[Given records Boundary: Start]

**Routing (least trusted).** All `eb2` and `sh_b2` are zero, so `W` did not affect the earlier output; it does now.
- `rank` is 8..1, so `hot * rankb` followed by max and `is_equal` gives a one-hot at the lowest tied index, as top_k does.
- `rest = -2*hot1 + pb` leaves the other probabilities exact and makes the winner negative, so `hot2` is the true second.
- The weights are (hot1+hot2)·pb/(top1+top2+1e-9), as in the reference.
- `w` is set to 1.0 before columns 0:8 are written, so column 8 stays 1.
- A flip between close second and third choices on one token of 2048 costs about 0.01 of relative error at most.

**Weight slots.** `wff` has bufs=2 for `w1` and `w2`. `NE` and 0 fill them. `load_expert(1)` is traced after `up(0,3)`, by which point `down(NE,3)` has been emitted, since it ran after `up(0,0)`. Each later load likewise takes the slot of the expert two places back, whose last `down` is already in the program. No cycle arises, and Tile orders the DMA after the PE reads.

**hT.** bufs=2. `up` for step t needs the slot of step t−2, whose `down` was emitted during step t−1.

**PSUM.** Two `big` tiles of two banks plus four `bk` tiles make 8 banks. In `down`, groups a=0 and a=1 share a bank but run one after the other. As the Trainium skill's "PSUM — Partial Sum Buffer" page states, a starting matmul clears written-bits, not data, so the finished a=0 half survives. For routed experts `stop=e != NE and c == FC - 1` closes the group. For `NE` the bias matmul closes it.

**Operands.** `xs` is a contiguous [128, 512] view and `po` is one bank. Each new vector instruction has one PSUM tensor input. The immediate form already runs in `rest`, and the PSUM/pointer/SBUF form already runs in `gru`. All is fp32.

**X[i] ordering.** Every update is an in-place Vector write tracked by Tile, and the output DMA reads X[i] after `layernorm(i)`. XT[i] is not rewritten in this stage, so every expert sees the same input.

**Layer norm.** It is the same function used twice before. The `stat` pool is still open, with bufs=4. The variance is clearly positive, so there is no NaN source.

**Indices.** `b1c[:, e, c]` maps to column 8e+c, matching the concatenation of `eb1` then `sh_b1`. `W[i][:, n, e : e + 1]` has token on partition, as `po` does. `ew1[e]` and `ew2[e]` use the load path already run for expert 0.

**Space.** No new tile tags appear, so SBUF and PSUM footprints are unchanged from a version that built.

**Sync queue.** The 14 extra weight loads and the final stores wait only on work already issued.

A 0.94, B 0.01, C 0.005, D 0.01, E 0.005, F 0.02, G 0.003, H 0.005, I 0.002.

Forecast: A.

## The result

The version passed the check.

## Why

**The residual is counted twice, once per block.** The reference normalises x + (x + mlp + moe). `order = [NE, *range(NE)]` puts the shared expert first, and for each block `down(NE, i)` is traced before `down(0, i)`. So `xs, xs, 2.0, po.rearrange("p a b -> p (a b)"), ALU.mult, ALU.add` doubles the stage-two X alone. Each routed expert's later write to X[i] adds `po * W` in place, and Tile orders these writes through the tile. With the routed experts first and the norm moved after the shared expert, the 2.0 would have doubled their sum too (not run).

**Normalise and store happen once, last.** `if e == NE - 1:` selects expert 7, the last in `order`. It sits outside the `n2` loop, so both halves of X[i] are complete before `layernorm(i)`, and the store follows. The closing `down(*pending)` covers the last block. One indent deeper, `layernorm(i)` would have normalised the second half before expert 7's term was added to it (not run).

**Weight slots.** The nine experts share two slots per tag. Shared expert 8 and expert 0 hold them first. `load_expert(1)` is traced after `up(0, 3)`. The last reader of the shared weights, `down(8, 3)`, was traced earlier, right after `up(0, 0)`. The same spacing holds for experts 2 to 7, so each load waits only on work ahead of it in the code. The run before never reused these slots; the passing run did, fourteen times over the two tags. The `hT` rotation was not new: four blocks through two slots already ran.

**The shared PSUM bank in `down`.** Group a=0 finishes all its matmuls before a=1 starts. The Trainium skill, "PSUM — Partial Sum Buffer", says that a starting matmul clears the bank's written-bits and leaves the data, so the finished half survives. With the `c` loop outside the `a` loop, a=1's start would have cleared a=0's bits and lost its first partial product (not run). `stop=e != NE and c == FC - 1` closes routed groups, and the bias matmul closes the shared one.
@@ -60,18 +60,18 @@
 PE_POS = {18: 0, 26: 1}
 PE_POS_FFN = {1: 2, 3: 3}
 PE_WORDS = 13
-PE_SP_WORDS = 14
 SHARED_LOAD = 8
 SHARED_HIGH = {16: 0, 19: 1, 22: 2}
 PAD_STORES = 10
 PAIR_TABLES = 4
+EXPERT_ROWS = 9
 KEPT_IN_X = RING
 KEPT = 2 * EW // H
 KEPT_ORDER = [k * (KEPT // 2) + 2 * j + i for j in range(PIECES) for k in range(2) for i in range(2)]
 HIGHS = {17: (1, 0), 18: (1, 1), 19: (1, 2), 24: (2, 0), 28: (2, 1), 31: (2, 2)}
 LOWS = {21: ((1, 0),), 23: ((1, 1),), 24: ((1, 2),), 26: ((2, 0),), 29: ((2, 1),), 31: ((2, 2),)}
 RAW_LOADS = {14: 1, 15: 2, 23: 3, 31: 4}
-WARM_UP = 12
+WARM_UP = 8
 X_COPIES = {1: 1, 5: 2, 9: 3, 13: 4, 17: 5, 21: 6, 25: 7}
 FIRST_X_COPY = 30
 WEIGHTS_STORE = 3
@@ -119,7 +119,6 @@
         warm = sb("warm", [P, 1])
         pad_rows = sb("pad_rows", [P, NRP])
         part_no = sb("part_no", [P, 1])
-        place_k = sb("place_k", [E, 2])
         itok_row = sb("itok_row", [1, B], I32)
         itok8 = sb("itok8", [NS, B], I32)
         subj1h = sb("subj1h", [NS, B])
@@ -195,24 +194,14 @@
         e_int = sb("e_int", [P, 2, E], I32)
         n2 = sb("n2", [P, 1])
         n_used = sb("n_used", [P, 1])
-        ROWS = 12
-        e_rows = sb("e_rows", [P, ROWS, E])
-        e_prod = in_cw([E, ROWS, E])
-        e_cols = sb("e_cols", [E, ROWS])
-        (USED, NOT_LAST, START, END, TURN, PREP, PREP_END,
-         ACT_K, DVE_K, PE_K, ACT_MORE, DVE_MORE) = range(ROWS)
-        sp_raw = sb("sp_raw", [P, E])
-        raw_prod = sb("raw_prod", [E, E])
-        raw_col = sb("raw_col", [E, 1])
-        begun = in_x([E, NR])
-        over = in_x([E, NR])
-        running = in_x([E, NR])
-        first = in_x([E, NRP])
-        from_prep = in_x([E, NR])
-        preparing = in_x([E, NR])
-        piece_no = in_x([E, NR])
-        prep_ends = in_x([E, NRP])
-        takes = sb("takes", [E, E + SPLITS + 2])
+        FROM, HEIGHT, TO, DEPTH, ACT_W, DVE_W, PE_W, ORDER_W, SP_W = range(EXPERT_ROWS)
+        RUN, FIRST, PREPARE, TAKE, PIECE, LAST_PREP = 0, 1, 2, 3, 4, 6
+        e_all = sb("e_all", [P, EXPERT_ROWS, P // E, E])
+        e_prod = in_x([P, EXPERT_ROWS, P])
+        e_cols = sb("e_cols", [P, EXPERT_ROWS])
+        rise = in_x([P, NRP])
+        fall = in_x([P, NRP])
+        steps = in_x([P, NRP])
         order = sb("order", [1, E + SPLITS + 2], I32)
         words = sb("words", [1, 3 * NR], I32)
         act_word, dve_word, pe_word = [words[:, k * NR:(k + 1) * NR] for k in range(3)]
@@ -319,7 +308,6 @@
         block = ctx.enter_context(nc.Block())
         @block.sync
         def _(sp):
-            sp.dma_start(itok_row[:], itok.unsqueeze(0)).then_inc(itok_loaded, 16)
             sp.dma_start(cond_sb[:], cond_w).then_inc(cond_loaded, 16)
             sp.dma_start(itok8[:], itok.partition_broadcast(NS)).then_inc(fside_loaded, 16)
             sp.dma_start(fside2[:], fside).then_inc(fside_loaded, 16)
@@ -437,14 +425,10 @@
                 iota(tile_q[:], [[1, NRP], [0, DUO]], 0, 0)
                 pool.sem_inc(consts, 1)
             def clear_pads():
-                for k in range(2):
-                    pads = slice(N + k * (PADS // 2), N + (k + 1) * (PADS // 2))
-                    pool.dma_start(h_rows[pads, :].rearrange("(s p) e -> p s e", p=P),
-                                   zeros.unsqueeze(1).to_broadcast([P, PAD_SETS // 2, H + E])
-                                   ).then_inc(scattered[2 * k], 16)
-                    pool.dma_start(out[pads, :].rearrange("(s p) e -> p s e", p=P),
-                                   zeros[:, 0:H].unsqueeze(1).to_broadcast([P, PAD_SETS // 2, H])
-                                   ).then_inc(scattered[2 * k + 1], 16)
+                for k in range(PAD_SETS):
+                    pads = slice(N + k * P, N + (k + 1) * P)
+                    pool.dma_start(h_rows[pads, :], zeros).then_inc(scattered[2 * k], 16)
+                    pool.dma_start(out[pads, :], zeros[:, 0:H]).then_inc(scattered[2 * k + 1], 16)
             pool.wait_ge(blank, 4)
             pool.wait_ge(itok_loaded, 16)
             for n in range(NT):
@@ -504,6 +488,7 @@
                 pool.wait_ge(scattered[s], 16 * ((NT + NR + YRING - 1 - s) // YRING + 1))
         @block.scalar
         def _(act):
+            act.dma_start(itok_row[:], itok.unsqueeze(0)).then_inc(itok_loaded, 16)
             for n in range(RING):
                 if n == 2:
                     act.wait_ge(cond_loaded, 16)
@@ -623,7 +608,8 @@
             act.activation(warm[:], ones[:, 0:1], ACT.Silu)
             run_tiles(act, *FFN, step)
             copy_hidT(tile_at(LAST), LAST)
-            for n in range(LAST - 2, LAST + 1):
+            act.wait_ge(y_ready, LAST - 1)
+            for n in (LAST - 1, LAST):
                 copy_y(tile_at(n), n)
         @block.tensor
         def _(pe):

[Given records Boundary: End]

What you have to do ->
Your answer should consist only of the lines from the one with "act.wait_ge(y_ready, LAST - 1)" through the last line of the entries above, retyped exactly.

Task output ->
+            act.wait_ge(y_ready, LAST - 1)
+            for n in (LAST - 1, LAST):
                 copy_y(tile_at(n), n)
         @block.tensor
         def _(pe):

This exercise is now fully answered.